Unipi Neuron and Unipi 1.1 controllers are based on the Raspberry Pi computer that uses microSD memory cards as its memory storage. On Unipi e-shop, you can find three types of memory cards - pSLC, MLC and SLC. Each type offers different features and this article will tell you all the important info about their operation principle, mutual differences and biggest advantages.

How do memory cards work?

To describe the differences between the individual architectures, it is necessary to at least briefly explain the working principle of memory cards. Cards store data in memory blocks that consist of a network of memory cells. When data is written onto the card, an electric charge is stored in memory cells. This charge determines the cell’s logic state - 0 with the charge and 1 without it. In default state (a new card or erased memory block), all cells have logic state 1 and switch to state 0 during the data write. That means each memory block is erased during each rewrite.

pSLC memory card architecture can be described as a combination of MLC and SLC technologies (see below). From a technical point of view, the pSLC card is an MLC-type card whose memory cells emulate the SLC architecture by using only two outer logic states. That gives them up to five times the lifespan of MLC cards at the cost of reduced memory capacity while reducing the cost by up to 50% compared to SLC cards. On Unipi e-shop, the pSLC architecture is represented by the Swissbit S-46u card with 4GB capacity. 

4GB Swissbit S-46u pSLC memory card with an extended lifespan
-memory capacity: 4 GB
operating temperature: -25/+85°C
read performance: 46 MB/s
write performance: 41 MB/s
lifespan: up to 20 000 rewrites
an option to approximate the remaining lifespan
Display on e-shop


In MLC cards, each memory cell can have more logic states as it can contain two or more data bits. As a result, MLC cards can offer significantly higher memory capacity for a lower price. On the other hand, memory blocks are sensitive to memory cell wear, resulting in a lifespan of around 3000 rewrites. After the expiration of this lifespan, it is strongly recommended to replace the card with a new one. Among products offered by Unipi, the MLC architecture is represented by the Kingston SDC10G2 16GB card.

16GB Kingston SDC10G2 MLC memory card
- memory capacity: 16 GB
- operating temperature: -25/+85°C
- write performance: min. 10 MB/s
- read performance: 45 MB/s
- lifespan: up to 3000 rewrites
Display on e-shop


Memory cells of SLC cards can store only a single data bit and can have only two logic states (0/1). That reduces the memory capacity and increases the cost of SLC cards, but both of these disadvantages are compensated by significantly increased lifespan in the range of tens of thousands rewrites and an extended operating temperature range. On Unipi e-shop, the SLC architecture is represented by the Apacer industrial microSD 1 2GB card.

2GB Apacer Industrial microSD 1 SLC memory card
-memory capacity: 2 GB
operating temperature: -40/+85°C
write performance: max. 43 MB/s
read performance: max. 41 MB/s
lifespan: up to 60 000 rewrites
an option to approximate the remaining lifespan
Display on e-shop

Why is the choice of a suitable memory card important?
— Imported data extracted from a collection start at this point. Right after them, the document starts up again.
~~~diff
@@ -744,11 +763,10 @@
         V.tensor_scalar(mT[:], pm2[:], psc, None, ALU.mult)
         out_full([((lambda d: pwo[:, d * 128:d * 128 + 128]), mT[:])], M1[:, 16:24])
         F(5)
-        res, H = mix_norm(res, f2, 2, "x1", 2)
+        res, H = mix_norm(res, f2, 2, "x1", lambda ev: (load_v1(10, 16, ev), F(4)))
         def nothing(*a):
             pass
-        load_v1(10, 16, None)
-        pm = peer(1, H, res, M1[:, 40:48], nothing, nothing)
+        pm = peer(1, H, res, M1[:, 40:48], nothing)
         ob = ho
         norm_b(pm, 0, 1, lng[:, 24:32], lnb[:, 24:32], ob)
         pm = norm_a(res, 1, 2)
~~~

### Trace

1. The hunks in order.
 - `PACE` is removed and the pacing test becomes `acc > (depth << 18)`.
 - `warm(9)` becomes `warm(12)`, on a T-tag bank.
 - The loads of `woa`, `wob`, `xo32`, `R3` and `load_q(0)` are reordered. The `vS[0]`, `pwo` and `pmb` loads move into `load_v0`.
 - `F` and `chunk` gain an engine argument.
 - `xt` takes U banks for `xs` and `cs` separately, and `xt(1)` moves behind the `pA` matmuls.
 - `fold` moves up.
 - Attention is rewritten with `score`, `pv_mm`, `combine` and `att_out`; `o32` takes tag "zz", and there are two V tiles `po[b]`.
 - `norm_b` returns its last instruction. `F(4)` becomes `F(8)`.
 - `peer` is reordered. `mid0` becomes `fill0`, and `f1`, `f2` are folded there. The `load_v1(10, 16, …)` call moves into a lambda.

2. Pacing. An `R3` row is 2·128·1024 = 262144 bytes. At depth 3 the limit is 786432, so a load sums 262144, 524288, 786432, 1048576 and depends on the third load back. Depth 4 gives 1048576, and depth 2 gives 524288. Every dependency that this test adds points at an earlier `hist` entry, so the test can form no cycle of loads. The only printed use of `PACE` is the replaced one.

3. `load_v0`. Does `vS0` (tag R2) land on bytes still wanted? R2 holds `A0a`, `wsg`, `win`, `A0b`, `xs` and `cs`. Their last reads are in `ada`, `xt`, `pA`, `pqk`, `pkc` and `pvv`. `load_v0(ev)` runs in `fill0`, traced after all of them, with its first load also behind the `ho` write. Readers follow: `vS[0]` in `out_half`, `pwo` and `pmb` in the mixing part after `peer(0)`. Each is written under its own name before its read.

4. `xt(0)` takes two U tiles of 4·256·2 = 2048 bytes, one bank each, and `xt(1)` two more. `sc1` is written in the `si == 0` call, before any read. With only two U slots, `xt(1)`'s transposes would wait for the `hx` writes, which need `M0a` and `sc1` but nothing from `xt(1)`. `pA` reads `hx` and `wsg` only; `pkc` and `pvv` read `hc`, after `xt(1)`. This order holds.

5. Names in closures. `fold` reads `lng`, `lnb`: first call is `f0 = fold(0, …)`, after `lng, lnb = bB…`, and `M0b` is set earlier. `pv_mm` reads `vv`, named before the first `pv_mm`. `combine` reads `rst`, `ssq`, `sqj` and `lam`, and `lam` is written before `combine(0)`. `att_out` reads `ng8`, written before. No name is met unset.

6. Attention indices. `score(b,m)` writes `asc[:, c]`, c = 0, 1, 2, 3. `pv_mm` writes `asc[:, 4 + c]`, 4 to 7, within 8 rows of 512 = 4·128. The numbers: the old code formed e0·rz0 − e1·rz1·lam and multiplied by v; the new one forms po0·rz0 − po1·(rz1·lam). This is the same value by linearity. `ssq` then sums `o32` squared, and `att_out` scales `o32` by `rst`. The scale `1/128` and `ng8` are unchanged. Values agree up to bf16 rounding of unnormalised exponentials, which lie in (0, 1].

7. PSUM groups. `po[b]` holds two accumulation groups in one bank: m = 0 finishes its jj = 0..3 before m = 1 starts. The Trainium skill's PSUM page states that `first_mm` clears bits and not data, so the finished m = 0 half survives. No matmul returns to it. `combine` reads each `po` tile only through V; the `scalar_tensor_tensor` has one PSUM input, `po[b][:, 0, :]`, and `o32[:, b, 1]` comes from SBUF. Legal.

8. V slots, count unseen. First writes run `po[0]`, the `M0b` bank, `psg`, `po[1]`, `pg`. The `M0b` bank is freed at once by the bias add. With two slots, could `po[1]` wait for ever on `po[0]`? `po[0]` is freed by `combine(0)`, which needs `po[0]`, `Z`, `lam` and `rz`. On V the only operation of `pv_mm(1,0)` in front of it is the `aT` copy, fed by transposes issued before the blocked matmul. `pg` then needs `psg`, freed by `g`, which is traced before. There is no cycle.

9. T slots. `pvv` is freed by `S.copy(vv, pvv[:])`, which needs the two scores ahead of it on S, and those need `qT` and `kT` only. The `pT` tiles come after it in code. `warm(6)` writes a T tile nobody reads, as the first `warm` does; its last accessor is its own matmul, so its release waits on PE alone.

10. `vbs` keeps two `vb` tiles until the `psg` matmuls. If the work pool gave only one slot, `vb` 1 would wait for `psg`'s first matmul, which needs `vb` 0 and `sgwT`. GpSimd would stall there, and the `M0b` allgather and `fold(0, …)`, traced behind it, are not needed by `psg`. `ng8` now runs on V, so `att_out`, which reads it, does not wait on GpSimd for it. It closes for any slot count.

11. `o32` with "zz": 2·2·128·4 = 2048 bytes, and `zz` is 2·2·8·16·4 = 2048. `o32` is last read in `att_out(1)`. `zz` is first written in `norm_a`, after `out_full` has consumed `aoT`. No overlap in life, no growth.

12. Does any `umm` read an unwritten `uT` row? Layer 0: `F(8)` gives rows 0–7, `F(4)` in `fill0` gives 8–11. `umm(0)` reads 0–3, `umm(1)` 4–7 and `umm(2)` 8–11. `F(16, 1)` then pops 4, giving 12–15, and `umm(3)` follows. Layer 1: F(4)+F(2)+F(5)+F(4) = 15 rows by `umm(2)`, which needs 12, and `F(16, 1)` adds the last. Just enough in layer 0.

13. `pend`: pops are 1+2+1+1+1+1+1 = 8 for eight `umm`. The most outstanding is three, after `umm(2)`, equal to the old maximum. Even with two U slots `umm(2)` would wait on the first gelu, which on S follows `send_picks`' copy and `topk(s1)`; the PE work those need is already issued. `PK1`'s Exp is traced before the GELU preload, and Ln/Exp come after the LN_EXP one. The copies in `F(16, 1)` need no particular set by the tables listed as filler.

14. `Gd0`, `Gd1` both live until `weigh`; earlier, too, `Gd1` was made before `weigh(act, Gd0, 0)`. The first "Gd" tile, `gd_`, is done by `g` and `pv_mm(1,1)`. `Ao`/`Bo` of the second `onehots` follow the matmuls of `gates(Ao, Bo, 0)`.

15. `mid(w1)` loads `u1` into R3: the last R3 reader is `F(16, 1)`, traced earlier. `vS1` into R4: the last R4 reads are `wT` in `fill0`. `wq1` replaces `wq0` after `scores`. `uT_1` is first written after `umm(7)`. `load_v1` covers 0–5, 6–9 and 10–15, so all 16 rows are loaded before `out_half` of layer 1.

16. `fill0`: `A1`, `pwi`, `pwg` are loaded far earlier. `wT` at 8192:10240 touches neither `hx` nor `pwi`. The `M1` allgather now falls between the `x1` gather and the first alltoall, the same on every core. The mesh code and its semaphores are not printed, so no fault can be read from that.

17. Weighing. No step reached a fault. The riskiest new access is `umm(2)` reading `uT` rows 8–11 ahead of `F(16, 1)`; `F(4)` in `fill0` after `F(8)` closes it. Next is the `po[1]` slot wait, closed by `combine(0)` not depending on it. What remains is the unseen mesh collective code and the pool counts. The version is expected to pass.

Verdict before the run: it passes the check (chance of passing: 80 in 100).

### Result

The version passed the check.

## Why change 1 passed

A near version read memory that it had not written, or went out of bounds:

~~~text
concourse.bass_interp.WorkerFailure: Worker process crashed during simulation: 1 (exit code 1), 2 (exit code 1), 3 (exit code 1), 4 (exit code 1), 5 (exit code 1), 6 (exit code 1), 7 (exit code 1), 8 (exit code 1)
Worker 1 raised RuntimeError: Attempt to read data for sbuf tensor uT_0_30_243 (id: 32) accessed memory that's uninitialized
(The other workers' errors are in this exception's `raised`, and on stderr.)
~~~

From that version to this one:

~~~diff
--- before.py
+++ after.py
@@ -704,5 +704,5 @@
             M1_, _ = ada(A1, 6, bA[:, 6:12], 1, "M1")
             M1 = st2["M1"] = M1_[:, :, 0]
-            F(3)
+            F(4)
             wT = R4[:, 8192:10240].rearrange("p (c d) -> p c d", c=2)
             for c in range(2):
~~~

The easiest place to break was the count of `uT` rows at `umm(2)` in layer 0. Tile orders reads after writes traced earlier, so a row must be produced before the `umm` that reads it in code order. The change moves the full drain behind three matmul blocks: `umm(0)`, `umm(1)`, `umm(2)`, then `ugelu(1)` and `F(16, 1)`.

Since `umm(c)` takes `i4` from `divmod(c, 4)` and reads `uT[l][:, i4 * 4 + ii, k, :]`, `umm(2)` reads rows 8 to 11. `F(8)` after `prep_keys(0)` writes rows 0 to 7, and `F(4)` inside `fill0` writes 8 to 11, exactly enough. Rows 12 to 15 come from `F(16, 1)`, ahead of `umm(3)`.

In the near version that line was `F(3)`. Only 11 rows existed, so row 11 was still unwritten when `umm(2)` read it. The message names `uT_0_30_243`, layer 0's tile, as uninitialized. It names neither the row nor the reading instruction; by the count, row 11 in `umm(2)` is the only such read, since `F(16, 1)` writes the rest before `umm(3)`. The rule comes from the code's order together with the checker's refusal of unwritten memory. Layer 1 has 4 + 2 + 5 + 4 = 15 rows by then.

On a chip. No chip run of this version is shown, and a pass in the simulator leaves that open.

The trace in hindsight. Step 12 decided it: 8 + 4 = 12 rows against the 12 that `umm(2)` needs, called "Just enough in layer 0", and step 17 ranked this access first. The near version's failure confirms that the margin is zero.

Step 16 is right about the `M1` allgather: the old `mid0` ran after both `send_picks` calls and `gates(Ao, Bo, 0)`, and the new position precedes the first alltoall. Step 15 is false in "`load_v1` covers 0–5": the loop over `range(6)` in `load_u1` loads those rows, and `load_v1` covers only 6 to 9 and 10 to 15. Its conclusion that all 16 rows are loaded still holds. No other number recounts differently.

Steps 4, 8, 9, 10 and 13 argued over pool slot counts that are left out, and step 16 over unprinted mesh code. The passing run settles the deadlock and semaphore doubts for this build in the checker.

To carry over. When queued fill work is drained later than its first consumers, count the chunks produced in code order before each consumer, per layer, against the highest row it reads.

Aside from its architecture, the memory card’s lifespan is also influenced by its application. For example, using cheaper MLC cards in installations with frequent memory rewrites (typically storing data in a database) or high/low temperatures may result in notable lifespan decrease. Power outages during the data write can then cause instant data corruption or even total loss. Both SLC and pSLC cards are protected against such hazards. Based on these facts, we highly recommend considering the conditions the card will be used in and your expectations before the purchase.

  SLC card pSLC card MLC card
Capacity Up to 32 GB Up to 32 GB Up to 64 GB
(number of rewrites)
Up to 60 000 Up to 20 000 Up to 3000
Data write time
400 μs 400-500 μs 1400 μs
Price Highest Moderate Lowest
Suitable for Industrial automation and other applications in demanding conditions All applications with increased reliability demands Small household projects, education installation, prototyping, application development

Can be memory card lifespan monitored?

Most available pSLC and SLC cards (including the Swissbit S-64u card on the Unipi e-shop) provide operating data that can be used to approximate the remaining lifespan. This allows you to replace a worn-out card in advance, preventing any data corruption or data loss. An upcoming article will elaborate on this functionality further. 

Typical MLC cards do not feature such functionality. However, their lifespan (and the lifespan of controllers as well) can be notably prolonged by following a couple of simple tips. 

  1. in case of a need for frequent memory rewrites, use a cloud database or local NAS storage instead. For development and prototyping, you can also use an external SSD drive connected to the PLC via USB ports. In this case, the memory card serves only as operating system storage. 
  2. do not place the controller in an environment with high or low temperatures,
  3. make sure there are no power fluctuations or outages.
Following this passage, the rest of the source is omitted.